The absolute value of the difference in electronegativity (ΔEN) of two bonded atoms provides a rough measure of the polarity to be expected in the bond and, thus, the bond type. When the difference is very small or zero, the bond is covalent and nonpolar. When it is large, the bond is polar covalent or ionic. The absolute values of the electronegativity differences between the atoms in the bonds H–H, H–Cl, and Na–Cl are 0 (nonpolar), 0.9 (polar covalent), and 2.1 (ionic), respectively.
The degree to which electrons are shared between atoms varies from completely equal (pure covalent bonding) to not at all (ionic bonding).
- For example, the H and F atoms in HF have an electronegativity difference of 1.9, and the N and H atoms in NH3 a difference of 0.9, yet both of these compounds form bonds that are considered polar covalent.
- Likewise, the Na and Cl atoms in NaCl have an electronegativity difference of 2.1, and the Mn and I atoms in MnI2 have a difference of 1.0, yet both of these substances form ionic compounds.
The best guide to the covalent or ionic character of a bond is to consider the types of atoms involved and their relative positions in the periodic table.
- Bonds between two nonmetals are generally covalent.
- Bonding between a metal and a nonmetal is often ionic.
Some compounds contain both covalent and ionic bonds. The atoms in polyatomic ions, such as OH–, NO3−, and NH4+, are held together by polar covalent bonds. However, these polyatomic ions form ionic compounds by combining with ions of the opposite charge. For example, potassium nitrate, KNO3, contains the K+ cation and the polyatomic NO3− anion. Thus, bonding in potassium nitrate is ionic, resulting from the electrostatic attraction between the ions K+ and NO3−, as well as covalent between the nitrogen and oxygen atoms in NO3−.

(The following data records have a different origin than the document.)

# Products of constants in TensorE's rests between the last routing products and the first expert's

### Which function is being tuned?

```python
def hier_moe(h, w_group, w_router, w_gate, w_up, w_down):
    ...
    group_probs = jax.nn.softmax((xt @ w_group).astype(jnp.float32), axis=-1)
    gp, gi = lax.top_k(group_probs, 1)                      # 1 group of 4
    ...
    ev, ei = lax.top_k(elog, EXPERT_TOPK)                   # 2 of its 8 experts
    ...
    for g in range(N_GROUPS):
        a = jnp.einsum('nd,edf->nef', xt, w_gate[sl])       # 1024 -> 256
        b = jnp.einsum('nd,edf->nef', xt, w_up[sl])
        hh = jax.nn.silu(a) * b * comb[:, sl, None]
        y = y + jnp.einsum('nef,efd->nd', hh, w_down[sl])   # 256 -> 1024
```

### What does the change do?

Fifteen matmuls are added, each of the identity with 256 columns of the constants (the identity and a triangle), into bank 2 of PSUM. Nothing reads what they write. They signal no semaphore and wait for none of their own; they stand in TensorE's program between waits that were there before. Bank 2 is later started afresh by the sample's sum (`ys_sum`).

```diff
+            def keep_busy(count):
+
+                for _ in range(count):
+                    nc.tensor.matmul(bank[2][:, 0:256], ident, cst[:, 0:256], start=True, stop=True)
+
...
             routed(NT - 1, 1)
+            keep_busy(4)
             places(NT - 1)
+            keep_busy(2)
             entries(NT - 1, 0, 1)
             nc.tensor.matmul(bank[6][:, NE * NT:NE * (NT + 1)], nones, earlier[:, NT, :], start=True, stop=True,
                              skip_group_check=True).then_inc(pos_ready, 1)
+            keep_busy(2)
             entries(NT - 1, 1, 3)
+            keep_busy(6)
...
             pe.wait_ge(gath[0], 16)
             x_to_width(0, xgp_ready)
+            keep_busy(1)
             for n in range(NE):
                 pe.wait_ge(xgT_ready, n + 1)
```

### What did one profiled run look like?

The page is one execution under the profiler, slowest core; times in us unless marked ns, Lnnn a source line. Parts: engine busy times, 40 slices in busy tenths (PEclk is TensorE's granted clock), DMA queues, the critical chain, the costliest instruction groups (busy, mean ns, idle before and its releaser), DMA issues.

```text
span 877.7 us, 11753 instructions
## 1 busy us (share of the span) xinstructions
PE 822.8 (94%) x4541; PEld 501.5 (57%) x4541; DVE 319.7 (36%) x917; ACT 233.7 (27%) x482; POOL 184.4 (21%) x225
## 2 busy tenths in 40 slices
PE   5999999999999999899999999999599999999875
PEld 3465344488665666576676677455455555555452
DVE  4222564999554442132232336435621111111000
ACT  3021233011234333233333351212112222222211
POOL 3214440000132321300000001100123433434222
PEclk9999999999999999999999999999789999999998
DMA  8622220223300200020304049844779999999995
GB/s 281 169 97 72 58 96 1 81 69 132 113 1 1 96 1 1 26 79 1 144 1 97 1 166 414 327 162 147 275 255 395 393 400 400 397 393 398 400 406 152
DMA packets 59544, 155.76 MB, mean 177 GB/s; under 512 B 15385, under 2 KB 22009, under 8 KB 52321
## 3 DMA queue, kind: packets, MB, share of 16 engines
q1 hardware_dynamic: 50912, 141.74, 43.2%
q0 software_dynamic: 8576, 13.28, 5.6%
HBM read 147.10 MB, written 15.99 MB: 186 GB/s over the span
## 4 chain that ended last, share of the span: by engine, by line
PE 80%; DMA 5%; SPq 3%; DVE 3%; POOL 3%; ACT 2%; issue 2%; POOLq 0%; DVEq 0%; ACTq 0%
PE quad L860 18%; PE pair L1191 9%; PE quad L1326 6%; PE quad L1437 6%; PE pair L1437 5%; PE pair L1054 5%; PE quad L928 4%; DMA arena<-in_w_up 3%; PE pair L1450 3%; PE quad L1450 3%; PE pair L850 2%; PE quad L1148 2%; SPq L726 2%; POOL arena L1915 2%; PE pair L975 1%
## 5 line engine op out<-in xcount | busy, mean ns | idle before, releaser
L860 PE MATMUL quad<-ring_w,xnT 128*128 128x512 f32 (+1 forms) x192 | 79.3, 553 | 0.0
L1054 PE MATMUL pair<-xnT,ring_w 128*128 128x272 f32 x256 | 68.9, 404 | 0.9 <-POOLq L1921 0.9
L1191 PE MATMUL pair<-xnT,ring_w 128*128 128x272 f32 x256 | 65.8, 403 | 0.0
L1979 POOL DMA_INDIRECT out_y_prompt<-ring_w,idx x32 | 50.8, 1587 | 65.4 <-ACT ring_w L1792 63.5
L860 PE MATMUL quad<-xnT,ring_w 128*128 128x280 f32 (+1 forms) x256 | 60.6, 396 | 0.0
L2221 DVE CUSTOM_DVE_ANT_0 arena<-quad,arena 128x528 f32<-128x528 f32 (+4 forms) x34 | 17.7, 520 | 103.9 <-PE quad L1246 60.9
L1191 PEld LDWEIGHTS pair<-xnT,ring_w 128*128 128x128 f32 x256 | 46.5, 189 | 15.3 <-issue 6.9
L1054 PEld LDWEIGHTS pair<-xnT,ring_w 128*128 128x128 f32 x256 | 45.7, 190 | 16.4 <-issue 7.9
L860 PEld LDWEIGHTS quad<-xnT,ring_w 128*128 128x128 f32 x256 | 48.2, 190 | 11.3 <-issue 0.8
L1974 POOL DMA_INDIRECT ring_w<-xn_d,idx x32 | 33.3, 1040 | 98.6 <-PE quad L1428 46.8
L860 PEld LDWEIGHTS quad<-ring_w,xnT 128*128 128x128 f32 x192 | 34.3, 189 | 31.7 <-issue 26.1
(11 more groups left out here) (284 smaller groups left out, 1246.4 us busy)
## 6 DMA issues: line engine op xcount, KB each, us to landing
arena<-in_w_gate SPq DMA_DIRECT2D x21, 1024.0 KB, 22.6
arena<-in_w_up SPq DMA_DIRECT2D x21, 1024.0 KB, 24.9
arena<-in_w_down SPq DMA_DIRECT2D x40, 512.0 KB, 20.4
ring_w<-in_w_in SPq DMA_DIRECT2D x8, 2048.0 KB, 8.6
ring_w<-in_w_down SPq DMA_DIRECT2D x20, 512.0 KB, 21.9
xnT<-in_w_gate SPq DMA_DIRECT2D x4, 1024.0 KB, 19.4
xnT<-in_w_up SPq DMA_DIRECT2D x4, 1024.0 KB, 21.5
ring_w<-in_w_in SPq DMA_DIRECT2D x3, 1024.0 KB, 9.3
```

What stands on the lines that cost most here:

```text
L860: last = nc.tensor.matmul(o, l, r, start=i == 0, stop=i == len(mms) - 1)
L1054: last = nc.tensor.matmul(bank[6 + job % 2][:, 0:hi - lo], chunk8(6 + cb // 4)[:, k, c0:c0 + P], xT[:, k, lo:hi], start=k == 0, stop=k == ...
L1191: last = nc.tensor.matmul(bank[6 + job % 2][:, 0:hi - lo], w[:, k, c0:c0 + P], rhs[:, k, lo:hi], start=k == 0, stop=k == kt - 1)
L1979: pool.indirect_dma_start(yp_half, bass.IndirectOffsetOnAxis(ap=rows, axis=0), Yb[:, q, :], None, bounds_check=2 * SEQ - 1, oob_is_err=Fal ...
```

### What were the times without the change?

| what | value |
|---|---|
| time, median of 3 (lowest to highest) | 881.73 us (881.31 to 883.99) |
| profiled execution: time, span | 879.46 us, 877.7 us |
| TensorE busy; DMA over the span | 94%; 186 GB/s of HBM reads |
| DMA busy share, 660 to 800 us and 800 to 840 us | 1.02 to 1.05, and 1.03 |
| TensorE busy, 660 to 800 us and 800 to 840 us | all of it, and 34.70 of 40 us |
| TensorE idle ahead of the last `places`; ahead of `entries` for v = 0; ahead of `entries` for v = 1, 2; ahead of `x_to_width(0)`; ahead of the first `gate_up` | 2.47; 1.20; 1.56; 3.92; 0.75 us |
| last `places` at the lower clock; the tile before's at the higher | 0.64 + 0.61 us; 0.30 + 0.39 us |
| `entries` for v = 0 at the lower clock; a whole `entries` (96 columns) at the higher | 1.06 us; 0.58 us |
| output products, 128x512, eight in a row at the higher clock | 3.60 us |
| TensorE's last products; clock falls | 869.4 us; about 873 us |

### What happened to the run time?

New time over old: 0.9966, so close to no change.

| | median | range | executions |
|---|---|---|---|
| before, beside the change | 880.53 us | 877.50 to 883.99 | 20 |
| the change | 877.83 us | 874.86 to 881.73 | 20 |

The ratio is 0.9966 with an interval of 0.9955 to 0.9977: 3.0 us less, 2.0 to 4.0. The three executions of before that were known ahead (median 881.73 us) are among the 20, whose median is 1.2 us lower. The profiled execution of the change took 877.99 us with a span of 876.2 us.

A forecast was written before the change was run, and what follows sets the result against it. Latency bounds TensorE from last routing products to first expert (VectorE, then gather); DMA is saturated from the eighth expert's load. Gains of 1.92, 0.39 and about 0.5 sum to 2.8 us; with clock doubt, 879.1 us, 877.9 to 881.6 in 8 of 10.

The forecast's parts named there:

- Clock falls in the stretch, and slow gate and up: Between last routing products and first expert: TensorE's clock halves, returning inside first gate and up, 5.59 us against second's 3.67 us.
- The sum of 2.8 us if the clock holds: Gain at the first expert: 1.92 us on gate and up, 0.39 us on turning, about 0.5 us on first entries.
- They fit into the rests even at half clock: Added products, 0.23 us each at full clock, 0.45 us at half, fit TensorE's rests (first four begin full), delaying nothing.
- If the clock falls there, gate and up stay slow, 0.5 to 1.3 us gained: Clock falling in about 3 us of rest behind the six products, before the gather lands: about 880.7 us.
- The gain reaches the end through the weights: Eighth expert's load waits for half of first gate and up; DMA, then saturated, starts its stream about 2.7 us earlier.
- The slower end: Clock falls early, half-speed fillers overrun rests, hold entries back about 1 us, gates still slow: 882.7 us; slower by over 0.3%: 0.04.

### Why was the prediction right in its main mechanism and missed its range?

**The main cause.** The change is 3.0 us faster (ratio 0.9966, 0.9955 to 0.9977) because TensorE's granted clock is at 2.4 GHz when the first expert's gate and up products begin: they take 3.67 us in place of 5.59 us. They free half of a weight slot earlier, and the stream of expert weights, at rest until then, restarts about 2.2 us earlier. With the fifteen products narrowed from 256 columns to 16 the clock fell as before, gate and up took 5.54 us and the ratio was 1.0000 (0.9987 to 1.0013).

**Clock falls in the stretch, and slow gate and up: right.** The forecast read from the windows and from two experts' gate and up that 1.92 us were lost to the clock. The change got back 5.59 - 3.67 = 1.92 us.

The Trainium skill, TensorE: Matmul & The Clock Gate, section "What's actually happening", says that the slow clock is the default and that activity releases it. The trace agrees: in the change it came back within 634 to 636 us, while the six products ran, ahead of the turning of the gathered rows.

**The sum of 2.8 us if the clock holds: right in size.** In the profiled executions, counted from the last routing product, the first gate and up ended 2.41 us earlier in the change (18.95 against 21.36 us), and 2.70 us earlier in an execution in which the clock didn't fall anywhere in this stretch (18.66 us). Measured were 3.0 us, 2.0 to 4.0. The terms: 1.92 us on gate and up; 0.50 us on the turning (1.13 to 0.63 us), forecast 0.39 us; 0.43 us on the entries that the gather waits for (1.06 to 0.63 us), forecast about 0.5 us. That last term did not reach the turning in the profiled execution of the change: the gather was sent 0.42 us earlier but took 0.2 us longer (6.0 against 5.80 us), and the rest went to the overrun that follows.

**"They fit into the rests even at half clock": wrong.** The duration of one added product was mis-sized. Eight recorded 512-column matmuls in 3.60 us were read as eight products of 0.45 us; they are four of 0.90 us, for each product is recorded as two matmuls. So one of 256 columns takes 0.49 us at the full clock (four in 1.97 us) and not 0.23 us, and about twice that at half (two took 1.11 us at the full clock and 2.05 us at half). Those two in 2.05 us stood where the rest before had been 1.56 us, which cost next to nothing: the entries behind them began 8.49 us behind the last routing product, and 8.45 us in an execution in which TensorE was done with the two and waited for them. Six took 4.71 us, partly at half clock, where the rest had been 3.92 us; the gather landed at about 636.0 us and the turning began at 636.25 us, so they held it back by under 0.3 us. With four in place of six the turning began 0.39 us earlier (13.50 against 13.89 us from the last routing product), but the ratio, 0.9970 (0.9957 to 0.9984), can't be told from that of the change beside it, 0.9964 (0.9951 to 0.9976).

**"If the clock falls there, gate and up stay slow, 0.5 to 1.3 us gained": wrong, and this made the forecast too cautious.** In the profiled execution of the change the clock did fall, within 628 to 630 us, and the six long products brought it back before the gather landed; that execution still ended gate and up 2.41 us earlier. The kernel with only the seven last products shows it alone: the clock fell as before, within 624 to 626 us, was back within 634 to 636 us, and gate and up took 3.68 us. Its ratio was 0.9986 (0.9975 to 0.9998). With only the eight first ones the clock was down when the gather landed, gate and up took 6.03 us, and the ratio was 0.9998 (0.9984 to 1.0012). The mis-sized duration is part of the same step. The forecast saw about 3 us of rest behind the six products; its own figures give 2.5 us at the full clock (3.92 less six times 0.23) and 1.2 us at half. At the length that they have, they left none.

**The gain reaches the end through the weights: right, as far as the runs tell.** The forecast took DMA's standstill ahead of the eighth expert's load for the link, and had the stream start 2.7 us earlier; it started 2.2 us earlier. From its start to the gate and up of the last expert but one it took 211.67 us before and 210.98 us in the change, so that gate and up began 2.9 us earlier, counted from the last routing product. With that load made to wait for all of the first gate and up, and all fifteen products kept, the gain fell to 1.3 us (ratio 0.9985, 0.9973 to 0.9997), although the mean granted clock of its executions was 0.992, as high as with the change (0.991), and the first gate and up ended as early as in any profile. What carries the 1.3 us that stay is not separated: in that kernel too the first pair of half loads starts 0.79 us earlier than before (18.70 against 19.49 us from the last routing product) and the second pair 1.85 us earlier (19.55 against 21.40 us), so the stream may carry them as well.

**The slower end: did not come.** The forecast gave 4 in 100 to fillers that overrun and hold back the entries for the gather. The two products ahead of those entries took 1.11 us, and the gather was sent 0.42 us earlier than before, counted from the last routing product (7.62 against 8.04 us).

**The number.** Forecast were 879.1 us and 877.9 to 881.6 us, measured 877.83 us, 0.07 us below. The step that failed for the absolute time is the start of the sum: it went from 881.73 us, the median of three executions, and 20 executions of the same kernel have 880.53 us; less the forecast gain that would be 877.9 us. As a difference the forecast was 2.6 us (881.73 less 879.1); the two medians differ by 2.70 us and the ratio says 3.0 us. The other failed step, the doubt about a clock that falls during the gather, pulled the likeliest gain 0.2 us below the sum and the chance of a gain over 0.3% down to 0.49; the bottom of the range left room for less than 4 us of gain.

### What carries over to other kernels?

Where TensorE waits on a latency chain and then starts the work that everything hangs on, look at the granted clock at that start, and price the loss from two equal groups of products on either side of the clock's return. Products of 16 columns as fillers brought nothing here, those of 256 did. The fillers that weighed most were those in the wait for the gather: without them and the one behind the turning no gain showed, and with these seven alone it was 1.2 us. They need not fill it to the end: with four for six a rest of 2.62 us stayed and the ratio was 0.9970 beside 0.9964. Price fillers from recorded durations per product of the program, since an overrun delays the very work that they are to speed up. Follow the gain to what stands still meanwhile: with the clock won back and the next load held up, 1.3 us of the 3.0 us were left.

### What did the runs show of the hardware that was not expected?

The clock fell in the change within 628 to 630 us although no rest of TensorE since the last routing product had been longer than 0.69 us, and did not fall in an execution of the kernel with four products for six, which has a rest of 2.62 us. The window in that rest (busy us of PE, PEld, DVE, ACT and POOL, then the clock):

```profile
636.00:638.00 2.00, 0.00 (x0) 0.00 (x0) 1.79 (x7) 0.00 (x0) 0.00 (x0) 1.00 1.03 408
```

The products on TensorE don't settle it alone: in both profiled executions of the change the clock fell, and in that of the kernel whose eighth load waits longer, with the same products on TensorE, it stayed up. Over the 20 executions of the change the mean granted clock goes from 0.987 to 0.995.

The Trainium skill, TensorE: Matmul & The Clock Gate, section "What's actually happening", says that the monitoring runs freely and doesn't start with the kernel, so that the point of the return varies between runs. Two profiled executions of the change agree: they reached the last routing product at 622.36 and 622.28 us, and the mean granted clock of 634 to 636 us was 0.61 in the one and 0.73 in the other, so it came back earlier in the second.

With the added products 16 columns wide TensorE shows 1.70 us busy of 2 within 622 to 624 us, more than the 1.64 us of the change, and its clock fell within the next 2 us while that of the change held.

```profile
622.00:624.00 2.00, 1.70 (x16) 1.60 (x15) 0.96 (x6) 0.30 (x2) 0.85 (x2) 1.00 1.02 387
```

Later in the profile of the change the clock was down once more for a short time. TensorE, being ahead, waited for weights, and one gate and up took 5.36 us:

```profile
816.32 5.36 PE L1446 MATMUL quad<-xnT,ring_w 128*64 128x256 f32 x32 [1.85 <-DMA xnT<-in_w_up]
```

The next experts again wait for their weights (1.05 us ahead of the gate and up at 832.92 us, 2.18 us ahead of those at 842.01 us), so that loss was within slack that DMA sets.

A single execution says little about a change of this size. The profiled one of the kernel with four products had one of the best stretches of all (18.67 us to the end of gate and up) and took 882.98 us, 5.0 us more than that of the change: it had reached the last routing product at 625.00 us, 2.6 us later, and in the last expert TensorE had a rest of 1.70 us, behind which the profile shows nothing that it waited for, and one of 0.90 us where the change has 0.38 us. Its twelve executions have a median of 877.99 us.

Molecular Polarity and Dipole Moment
As discussed previously, polar covalent bonds connect two atoms with differing electronegativities, leaving one atom with a partial positive charge (δ+) and the other atom with a partial negative charge (δ–), as the electrons are pulled toward the more electronegative atom. This separation of charge gives rise to a bond dipole moment. The magnitude of a bond dipole moment is represented by the Greek letter mu (µ) and is given by the formula shown here, where Q is the magnitude of the partial charges (determined by the electronegativity difference) and r is the distance between the charges:
This bond moment can be represented as a vector, a quantity having both direction and magnitude. Dipole vectors are shown as arrows pointing along with the bond from the less electronegative atom toward the more electronegative atom. A small plus sign is drawn on the less electronegative end to indicate the partially positive end of the bond. The length of the arrow is proportional to the magnitude of the electronegativity difference between the two atoms.
A whole molecule may also have a separation of charge, depending on its molecular structure and the polarity of each of its bonds. If such a charge separation exists, the molecule is said to be a polar molecule (or dipole); otherwise, the molecule is said to be nonpolar. The dipole moment measures the extent of net charge separation in the molecule as a whole. The dipole moment is determined by adding the bond moments in three-dimensional space, taking into account the molecular structure.
For diatomic molecules, there is only one bond, so it’s bond dipole moment determines the molecular polarity. Homonuclear diatomic molecules such as Br2 and N2 have no difference in electronegativity, so their dipole moment is zero. For heteronuclear molecules such as CO, there is a small dipole moment. For HF, there is a larger dipole moment because there is a larger difference in electronegativity.
When a molecule contains more than one bond, the geometry must be taken into account. If the bonds in a molecule are arranged such that their bond moments cancel (vector sum equals zero), then the molecule is nonpolar. This is the situation in CO2. Each of the bonds is polar, but the molecule as a whole is nonpolar. From the Lewis structure, and using VSEPR theory, the CO2 molecule is determined to be linear with polar C=O bonds on opposite sides of the carbon atom. The bond moments cancel because they are pointed in opposite directions. In the case of the water molecule, the Lewis structure again shows that there are two bonds to a central atom, and the electronegativity difference again shows that each of these bonds has a nonzero bond moment. In this case, however, the molecular structure is bent because of the lone pairs on O, and the two bond moments do not cancel. Therefore, water does have a net dipole moment and is a polar molecule (dipole).